Вот я и попробую разобраться с особо подлыми высказываниями.
1. Раненых на правый берег не переправляли, они в муках истекали кровью. Да и вообще из прибывших на «пятачок» никто не возвращался обратно.
2. Погибло на Невском пятачке 200000-300000 наших военнослужащих.
3. Жизнь солдата на Невском пятачке — от 5 минут до 52 часов.
4. Нафиг никому этот пятачок не был нужен, бездарное и тупое истребление наших людей — и все.
5. На один квадратный метр земли пятачка приходится по 5, 10, 17 убитых советских воинов.
В иллюстрации выложу найденные фото. Большую часть сделал патриарх нашей фотожурналистики Тарасевич Всеволод Сергеевич. Лихой был фоторепортер и ради удачного снимка не задумываясь рисковал жизнью. Так вот он несколько раз был на Невском пятачке — посылали туда в командировки. Фото хорошо показывают быт Невского пятачка — а там мясорубки страшных боев сменялись и затишьями.
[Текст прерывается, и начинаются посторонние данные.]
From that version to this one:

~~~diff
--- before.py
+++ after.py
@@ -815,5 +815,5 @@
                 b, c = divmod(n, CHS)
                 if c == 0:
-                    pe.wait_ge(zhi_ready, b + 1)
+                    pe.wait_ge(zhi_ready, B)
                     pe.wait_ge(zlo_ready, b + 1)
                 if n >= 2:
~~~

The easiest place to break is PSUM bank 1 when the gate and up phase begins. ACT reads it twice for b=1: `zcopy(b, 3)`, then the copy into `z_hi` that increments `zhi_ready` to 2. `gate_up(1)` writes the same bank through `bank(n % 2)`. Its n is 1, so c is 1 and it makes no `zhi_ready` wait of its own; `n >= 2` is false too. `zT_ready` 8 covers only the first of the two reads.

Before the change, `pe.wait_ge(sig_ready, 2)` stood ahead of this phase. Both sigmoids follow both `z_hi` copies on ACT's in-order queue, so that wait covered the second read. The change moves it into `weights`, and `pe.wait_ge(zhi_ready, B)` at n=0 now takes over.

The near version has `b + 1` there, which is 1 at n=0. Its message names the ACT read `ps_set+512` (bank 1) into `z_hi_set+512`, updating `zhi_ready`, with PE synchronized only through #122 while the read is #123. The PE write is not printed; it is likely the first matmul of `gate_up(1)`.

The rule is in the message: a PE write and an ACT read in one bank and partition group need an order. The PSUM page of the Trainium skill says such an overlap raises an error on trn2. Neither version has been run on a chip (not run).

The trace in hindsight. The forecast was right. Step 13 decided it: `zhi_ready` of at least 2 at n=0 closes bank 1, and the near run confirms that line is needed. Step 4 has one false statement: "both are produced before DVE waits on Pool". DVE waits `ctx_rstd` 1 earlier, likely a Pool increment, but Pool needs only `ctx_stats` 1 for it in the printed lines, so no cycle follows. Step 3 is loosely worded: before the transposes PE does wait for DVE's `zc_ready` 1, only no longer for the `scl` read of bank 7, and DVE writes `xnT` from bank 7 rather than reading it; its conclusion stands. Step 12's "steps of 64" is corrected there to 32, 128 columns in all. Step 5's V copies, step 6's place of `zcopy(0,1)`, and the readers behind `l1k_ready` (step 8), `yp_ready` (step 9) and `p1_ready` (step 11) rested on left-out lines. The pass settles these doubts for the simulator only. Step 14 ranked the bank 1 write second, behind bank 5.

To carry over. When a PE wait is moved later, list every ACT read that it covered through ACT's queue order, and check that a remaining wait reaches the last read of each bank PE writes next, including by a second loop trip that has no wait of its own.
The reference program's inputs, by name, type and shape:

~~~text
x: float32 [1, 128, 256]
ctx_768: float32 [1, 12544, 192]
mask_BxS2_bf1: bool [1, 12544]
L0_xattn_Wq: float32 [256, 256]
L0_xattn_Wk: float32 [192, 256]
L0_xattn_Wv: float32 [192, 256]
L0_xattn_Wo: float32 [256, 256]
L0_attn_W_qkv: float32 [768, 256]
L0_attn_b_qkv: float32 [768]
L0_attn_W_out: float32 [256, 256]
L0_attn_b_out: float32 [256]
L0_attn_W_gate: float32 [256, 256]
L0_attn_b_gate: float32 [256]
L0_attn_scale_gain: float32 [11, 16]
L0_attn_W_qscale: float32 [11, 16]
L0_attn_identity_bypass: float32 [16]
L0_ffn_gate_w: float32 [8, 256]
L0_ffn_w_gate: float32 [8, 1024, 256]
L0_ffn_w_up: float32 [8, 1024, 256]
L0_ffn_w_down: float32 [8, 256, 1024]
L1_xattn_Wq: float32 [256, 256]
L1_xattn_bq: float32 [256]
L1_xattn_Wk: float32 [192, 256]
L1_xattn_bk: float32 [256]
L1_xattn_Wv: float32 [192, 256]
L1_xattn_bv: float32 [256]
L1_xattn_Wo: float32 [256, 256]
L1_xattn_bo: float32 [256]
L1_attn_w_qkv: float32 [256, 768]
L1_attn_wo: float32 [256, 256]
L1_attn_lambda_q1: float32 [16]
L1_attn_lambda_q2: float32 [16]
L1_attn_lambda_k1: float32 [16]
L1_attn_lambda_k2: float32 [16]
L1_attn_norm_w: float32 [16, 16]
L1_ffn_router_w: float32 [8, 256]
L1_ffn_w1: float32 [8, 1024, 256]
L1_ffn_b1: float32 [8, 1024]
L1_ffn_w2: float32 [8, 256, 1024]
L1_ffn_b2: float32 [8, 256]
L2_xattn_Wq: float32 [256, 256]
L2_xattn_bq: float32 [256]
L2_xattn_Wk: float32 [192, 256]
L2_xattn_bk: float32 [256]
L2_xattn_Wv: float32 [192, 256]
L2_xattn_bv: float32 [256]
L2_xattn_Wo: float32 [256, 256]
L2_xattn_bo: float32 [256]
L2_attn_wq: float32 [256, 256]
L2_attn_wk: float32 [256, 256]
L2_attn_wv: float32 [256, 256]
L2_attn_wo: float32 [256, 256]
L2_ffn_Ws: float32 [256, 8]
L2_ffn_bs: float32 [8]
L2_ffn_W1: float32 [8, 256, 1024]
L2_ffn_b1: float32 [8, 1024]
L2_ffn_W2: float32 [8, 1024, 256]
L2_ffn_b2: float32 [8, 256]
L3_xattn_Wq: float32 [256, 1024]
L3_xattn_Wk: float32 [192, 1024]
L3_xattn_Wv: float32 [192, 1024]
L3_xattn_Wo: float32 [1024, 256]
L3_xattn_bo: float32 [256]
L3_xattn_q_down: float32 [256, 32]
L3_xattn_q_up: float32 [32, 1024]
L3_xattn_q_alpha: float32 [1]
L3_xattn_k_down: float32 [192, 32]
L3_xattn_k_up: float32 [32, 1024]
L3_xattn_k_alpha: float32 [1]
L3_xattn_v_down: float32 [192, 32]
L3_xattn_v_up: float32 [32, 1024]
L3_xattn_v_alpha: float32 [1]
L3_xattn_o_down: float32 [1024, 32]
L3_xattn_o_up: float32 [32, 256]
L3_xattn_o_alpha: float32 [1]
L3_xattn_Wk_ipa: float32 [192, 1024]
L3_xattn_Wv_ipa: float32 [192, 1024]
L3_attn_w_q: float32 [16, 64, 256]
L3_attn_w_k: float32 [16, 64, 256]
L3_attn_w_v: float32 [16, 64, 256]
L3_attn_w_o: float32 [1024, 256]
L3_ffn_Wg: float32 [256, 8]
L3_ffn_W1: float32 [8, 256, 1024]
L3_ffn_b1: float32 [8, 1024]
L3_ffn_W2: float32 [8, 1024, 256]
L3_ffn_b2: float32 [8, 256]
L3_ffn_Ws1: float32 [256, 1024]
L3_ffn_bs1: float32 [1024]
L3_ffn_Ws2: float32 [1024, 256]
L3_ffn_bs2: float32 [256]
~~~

Про свою первую командировку туда Тарасевич (а он был уже обстрелянным фотокором) вспоминает так:
«В ту ночь на „пятачок“ прорывались несколько стрелковых полков и морская пехота. каждое место в шлюпках и на понтонах на строжайшем учете, и хотя у меня записка с требованием переправить — на нее просто плюют… Не до фотокорреспондентов. А кругом все кипит от взрывов и у всех одна мысль — форсировать Неву. Бросаюсь к одной шлюпке к другой — не берут. Каждая набита до предела, бортами уже воду черпают. В отчаянии прыгаю в одну из отходящих лодок. Под ногами обламывается береговой лед и я в чем был — в валенках и полушубке — оказываюсь по горло в воде, точнее в каше из битого льда. Втащили меня в лодку. С полушубка течет, а я холода не чувствую. Даже не помню, как очутился на „пятачке“. Песчаный откос берега весь изрыт норами, они не очень глубокие, потому что замерзшую землю лопата плохо берет. Помню, забрался в одну из таких нор, прикрытую не то листом фанеры, не то железа. Утром оказалось — промерзшая плащ-палатка».